Reviewing the $111 Jan Flagship GPP... and my FHWC qualifier win

We are back! Each month (or so), DraftKings posts an NHL GPP that is far larger than the days around it, typically on Tuesdays in concert with the largest slates of games. Each month, I faithfully review my play in the contest and discuss takeaways and strategy for these contests, and for the game in general.

For previous versions of this review, see my posts from December, November, and October and subscribe to the newsletter so you don’t miss out on future posts!

As part of all of these “flagship” slates, I have a podcast that I would suggest you subscribe to if you had the curiosity to click on this link, as it will be right up your alley. If you haven’t listened to Tuesday’s pod and are reading this, I’m likely going to make casual references to the thoughts I shared within the podcast, so it may even be worth your time to listen to this one after it’s no longer relevant to the slate, if only to connect what I’m saying there with how I’m explaining my decisions closer to DFS lock. I spend about an hour with regular co-host DJ Mitchell going game-by-game through the slate, talking about all the little bits and pieces of news we have the day before a game, and mentioning what to keep an eye on the following day. In addition to news, we’ll of course cover where I’m looking to stack teams, where to find values, etc. as a full strategy show.

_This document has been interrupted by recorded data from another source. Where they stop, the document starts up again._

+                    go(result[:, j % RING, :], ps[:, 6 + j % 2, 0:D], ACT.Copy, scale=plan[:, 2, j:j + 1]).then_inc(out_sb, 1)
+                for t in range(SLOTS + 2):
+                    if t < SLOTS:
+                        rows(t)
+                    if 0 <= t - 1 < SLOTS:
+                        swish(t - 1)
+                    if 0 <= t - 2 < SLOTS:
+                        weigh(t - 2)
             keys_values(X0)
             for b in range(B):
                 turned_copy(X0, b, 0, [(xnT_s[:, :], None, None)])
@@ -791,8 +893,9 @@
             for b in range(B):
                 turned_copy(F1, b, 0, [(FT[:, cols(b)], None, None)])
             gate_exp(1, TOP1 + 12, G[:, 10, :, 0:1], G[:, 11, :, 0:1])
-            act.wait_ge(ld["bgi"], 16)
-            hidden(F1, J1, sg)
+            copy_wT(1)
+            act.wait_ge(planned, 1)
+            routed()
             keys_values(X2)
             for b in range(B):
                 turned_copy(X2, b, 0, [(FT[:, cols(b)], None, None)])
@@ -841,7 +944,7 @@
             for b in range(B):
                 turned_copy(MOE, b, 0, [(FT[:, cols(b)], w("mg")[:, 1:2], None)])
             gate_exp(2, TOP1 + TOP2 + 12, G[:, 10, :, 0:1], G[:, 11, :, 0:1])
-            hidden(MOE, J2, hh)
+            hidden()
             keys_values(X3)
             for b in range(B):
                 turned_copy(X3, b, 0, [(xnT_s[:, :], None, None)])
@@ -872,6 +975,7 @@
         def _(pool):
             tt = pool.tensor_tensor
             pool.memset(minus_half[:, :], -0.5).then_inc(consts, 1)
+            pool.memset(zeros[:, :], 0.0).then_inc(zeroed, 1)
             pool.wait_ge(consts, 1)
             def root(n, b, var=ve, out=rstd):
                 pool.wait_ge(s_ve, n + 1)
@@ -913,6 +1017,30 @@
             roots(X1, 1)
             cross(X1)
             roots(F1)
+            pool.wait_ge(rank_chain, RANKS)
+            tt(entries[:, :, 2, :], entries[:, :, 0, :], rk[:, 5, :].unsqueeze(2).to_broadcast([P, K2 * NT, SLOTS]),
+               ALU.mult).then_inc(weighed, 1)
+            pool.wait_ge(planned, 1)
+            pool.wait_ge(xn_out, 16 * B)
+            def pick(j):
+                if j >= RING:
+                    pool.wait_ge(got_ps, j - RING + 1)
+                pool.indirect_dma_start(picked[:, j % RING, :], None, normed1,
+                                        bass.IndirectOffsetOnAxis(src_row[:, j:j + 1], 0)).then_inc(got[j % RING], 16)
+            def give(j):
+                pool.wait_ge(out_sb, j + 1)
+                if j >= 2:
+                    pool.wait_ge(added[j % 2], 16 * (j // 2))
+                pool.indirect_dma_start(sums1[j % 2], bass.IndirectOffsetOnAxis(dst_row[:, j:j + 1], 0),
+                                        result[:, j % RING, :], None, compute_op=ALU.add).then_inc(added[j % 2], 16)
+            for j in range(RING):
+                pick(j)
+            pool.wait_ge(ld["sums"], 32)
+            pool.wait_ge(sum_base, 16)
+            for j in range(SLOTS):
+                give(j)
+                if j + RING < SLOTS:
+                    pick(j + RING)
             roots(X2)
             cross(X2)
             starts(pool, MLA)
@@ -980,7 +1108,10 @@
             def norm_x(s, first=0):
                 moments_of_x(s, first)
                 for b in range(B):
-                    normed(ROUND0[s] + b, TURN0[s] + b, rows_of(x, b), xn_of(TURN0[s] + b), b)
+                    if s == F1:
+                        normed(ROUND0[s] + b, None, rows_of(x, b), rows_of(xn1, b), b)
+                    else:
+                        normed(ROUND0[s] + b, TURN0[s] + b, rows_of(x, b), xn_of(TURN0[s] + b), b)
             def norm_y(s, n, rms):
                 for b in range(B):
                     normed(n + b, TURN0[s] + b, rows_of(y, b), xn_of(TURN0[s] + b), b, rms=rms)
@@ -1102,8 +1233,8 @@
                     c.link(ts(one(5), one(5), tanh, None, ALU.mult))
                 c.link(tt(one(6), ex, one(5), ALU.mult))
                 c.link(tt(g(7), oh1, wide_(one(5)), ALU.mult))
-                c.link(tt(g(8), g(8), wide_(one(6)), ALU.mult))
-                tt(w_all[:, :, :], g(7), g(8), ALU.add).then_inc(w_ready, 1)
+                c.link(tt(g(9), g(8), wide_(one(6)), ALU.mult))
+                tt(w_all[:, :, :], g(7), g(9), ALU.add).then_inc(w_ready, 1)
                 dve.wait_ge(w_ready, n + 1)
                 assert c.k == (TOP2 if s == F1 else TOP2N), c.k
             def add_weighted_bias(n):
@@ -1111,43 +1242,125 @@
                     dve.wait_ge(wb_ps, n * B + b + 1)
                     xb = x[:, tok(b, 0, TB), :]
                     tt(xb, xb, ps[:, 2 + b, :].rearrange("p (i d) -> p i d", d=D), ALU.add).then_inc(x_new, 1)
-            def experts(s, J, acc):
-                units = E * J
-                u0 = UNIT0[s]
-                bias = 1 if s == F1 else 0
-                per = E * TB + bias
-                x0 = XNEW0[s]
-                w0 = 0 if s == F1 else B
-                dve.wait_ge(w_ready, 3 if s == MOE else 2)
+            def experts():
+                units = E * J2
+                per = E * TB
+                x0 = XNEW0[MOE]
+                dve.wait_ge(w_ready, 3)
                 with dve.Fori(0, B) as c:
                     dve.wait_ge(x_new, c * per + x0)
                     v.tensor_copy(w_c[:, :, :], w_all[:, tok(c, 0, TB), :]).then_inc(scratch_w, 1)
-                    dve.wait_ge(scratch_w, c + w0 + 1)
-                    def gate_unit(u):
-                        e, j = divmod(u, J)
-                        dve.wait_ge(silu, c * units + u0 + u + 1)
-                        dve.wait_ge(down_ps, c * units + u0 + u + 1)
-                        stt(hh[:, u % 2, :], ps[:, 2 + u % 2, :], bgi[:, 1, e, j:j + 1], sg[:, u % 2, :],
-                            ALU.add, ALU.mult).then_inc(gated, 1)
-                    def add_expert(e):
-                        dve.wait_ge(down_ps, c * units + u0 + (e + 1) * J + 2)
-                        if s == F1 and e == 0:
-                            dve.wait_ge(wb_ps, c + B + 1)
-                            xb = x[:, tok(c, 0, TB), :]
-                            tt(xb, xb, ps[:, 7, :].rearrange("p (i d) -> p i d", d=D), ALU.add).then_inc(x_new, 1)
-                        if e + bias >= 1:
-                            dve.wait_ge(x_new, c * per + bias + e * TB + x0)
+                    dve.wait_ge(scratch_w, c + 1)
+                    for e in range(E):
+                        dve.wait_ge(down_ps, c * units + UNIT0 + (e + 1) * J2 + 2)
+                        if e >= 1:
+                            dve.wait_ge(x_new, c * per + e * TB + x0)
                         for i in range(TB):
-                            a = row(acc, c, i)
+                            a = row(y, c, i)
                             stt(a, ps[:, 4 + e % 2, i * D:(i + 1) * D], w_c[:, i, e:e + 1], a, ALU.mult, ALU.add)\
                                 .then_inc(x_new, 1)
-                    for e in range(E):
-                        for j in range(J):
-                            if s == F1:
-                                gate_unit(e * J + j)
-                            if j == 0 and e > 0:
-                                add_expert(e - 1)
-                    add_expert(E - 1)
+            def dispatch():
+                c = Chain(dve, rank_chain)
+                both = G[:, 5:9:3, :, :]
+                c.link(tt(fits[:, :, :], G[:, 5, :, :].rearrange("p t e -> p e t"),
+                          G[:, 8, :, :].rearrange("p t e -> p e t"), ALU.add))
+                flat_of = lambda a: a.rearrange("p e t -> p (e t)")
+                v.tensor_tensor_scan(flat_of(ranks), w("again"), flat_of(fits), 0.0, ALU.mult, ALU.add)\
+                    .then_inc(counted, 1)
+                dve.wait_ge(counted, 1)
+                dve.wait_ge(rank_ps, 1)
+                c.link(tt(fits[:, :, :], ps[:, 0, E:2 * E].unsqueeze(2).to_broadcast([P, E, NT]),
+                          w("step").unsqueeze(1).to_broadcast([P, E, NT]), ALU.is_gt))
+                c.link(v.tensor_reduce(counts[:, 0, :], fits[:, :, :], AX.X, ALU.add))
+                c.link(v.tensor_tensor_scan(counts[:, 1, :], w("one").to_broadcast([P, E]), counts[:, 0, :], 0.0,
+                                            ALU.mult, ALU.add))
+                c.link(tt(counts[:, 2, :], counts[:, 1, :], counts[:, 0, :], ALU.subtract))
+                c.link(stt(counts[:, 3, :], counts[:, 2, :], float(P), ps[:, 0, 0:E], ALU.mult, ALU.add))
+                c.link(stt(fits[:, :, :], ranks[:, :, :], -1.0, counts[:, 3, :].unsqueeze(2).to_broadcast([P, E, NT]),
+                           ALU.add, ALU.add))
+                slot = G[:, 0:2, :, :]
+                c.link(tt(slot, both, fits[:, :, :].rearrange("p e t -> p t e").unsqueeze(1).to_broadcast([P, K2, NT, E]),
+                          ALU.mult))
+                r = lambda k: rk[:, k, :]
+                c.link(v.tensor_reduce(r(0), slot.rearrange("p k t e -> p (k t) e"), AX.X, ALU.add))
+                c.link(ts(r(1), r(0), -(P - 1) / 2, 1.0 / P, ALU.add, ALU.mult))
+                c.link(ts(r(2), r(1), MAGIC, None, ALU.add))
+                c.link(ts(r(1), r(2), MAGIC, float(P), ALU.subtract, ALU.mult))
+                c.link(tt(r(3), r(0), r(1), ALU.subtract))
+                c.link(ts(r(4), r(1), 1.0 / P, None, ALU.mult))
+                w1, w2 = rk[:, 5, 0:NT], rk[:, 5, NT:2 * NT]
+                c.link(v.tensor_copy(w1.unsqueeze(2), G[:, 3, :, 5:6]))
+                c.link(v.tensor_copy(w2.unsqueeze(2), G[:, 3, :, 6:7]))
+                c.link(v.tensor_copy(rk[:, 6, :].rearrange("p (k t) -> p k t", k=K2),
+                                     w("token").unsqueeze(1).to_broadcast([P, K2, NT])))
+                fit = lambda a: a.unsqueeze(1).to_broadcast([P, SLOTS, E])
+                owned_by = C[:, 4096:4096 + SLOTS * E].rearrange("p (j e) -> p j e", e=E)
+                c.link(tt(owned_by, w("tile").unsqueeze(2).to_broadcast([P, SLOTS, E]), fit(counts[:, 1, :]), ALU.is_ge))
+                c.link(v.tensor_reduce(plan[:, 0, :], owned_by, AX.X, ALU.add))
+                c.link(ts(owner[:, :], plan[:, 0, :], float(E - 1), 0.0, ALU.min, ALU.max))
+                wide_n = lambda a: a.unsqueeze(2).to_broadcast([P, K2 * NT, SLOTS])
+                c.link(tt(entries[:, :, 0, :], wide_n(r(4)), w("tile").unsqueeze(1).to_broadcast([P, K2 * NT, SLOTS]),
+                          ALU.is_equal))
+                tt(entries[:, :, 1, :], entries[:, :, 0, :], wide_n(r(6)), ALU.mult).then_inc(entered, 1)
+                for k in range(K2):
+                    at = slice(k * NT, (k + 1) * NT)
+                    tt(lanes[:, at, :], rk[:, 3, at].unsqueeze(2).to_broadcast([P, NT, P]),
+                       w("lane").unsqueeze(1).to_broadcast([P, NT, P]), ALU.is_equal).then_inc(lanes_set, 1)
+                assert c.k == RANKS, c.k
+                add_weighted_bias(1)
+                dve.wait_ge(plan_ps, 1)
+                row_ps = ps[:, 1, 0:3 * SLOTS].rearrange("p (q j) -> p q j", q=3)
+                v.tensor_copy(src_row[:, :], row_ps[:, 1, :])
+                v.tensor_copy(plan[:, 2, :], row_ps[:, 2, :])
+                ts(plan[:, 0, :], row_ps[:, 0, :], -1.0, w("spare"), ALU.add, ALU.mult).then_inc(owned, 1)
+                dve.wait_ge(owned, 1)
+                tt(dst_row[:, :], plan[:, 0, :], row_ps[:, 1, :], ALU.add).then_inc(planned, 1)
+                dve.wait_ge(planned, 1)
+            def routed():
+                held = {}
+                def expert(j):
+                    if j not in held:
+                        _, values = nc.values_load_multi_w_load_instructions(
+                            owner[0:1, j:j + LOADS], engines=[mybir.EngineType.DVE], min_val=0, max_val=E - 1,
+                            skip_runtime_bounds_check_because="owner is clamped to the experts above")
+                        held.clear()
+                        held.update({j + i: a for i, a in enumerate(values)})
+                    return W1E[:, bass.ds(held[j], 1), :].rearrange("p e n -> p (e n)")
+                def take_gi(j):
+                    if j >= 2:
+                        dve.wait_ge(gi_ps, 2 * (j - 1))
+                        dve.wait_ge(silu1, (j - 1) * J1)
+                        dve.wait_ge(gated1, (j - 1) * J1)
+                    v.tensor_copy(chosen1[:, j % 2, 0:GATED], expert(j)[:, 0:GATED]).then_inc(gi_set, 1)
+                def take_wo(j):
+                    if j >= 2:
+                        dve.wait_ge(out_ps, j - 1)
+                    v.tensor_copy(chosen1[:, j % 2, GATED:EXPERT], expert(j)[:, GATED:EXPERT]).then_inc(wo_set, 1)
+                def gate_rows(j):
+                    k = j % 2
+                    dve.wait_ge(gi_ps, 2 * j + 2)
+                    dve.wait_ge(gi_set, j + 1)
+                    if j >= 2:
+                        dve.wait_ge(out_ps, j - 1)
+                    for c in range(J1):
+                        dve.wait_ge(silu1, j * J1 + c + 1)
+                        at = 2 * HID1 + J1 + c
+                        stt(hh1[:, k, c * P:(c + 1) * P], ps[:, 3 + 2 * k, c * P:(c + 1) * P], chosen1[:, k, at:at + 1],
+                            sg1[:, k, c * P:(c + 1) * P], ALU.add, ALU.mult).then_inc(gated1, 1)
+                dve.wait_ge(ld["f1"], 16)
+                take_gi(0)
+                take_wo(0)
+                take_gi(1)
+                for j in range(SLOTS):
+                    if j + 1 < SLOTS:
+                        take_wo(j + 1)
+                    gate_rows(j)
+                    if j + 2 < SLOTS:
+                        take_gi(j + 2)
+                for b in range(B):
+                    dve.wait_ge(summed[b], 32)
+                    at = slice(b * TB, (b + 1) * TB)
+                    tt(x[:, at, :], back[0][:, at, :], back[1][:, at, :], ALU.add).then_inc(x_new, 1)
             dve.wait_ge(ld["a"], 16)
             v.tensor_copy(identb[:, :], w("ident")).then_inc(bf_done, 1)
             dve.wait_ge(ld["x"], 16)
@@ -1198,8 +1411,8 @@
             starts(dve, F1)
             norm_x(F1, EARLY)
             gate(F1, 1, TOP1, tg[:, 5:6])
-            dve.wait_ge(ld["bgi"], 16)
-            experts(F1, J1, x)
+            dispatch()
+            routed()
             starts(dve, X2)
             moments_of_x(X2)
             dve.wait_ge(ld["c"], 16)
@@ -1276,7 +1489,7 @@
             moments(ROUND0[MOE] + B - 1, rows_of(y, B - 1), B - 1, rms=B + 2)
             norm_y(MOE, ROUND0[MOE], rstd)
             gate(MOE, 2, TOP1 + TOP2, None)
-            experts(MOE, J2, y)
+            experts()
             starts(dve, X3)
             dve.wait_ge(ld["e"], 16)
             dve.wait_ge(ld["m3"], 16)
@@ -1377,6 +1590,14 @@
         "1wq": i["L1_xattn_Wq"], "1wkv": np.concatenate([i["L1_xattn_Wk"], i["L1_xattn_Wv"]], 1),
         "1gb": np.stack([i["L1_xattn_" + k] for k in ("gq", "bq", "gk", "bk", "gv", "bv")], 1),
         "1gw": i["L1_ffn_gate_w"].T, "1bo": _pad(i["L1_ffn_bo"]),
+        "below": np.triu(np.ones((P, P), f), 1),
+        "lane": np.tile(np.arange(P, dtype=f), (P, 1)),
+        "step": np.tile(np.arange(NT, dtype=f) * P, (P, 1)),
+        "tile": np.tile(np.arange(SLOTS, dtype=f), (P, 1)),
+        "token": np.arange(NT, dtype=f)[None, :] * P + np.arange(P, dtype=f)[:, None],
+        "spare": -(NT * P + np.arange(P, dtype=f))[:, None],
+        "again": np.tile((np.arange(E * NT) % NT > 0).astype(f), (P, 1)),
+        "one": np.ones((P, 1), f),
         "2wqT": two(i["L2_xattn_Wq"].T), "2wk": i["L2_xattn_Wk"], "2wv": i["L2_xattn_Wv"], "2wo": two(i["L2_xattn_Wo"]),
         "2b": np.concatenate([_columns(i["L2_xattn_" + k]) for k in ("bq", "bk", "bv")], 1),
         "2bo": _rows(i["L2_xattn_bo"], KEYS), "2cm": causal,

I played only one lineup on Tuesday night (and have been playing one lineup, at lower volume, for the past month or so as I try to find my footing while all my friends get big wins) and was fortunate enough to have a $432 FHWC Q ticket that I turned into a seat in a 68-man field despite finishing only 48th out of 1,001 in the $111.

 

Today’s Primary Point: Breaking Down My Approach to the Slate

So.. yeah, got pretty lucky that the FHWC seat win overlapped with this flagship slate breakdown, huh? We’ll cover the slate dynamics, then I’ll talk a bit about just how effin lucky I was to have had the night I did.

To start, a quick summary of the major news we knew and were looking for as lock approached on Tuesday (some of this was discussed on our podcast, other news became relevant on Tuesday):

  • Kyle Connor BACK, Gabe Vilardi GTD (coach said in, AM skate lines said not so fast, a true mystery)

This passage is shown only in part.